Illusion et indécence
Car la réalité de l’électorat RN est connue : un sondage Elabe publié en novembre 2023 montre que 94 % des électeurs RN pensent qu’il y a trop d’immigrés en France. D’autres études établissent que cet électorat adhère aux préjugés racistes, antisémites et xénophobes dans une proportion notoirement supérieure aux autres électorats.
Or, tant que des citoyens penseront que les Noirs et les Arabes sont la source de leurs maux (et qu’ils constateront que cette pensée leur apporte de la commisération), ils resteront sourds aux propositions de tel ou tel parti, aussi « sociales » soient-elles. Bref, il est illusoire de vouloir séparer la lutte contre le racisme de la réponse aux problématiques des électeurs du RN frappés par les difficultés sociales.
Mais penser que l’on peut faire l’économie de la lutte contre le racisme pour contrer la dynamique électorale du RN n’est pas seulement illusoire. C’est également indécent : on n’abandonne pas la lutte pour un principe aussi structurant que l’égalité, sous prétexte qu’elle ne serait pas électoralement profitable.

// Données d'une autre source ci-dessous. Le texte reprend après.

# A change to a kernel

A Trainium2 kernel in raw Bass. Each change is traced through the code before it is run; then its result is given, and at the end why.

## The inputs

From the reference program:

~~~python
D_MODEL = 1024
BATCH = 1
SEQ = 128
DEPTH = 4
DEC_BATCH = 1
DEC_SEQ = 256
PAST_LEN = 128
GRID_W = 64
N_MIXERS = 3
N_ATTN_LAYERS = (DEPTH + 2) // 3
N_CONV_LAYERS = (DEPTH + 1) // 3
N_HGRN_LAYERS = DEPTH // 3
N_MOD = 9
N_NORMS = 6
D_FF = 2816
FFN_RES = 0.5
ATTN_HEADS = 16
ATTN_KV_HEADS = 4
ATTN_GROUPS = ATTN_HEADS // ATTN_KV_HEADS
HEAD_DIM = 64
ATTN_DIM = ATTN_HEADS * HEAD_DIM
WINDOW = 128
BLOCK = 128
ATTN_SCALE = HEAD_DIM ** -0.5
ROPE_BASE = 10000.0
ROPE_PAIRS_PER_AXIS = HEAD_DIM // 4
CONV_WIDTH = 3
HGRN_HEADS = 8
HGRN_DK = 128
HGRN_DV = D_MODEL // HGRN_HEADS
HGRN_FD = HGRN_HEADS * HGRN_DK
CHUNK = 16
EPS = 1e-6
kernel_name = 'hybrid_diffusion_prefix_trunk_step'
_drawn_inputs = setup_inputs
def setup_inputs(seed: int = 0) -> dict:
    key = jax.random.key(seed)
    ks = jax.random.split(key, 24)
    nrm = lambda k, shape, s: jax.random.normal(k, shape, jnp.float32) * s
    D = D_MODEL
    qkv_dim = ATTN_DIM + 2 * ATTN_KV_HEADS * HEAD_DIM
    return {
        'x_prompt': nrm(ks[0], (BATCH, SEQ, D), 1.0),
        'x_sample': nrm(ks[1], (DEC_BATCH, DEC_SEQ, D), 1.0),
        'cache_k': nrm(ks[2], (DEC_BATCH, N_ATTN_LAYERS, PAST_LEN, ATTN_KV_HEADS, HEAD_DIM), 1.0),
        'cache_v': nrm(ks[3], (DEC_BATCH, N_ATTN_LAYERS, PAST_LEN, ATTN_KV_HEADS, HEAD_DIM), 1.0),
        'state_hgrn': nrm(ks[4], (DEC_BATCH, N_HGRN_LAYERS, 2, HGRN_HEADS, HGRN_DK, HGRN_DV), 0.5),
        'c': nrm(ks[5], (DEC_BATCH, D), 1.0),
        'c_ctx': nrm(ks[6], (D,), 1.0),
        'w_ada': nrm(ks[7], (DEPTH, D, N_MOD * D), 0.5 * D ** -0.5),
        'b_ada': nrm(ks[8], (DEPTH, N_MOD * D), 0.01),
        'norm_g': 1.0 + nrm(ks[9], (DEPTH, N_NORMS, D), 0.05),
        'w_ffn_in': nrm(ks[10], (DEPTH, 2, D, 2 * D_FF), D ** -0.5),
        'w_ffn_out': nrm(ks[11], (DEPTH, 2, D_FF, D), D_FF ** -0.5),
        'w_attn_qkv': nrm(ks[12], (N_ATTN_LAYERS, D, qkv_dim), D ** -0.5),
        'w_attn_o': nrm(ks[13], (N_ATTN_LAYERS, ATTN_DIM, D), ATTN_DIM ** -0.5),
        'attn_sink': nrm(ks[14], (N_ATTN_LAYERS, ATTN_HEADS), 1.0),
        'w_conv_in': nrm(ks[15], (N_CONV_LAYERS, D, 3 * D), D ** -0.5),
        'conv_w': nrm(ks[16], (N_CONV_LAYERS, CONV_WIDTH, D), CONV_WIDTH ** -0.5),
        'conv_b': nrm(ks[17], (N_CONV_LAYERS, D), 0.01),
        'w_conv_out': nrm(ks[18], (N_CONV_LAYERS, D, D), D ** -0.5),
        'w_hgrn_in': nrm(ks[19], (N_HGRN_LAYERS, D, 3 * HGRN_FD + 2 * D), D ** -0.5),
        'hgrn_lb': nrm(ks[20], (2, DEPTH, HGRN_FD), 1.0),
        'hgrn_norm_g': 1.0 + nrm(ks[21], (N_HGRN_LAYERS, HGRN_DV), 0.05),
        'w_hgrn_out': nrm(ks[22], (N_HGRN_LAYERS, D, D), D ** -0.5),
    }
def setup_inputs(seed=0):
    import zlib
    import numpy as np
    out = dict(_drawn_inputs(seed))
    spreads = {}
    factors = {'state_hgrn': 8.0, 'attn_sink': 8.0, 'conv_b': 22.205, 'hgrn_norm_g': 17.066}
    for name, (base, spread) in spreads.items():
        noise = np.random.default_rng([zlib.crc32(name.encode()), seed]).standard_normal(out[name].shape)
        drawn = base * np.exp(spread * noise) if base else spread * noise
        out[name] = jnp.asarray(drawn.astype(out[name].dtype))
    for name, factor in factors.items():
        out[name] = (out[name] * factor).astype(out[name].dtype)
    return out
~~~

A cet égard, le champ de l’antiracisme souffre de réflexions que l’on s’interdirait à l’endroit d’autres champs de lutte. Il n’est pas rare de tomber sur des réflexions publiquement exprimées ignorant les conséquences du racisme (insultes, coups, discriminations…) pour se concentrer sur la misère sociale (précarité, « insécurité culturelle », sentiment de déclassement…) rencontrée par les racistes.
Aucune interrogation majeure
Imaginez ce que l’on dirait si une personne affirmait que les violences conjugales ne doivent pas mener à s’attarder sur les femmes qui en sont victimes, mais à réconforter les hommes qui les ont frappées et à répondre à leur misère existentielle, voire à trouver quelque légitimité à leur geste.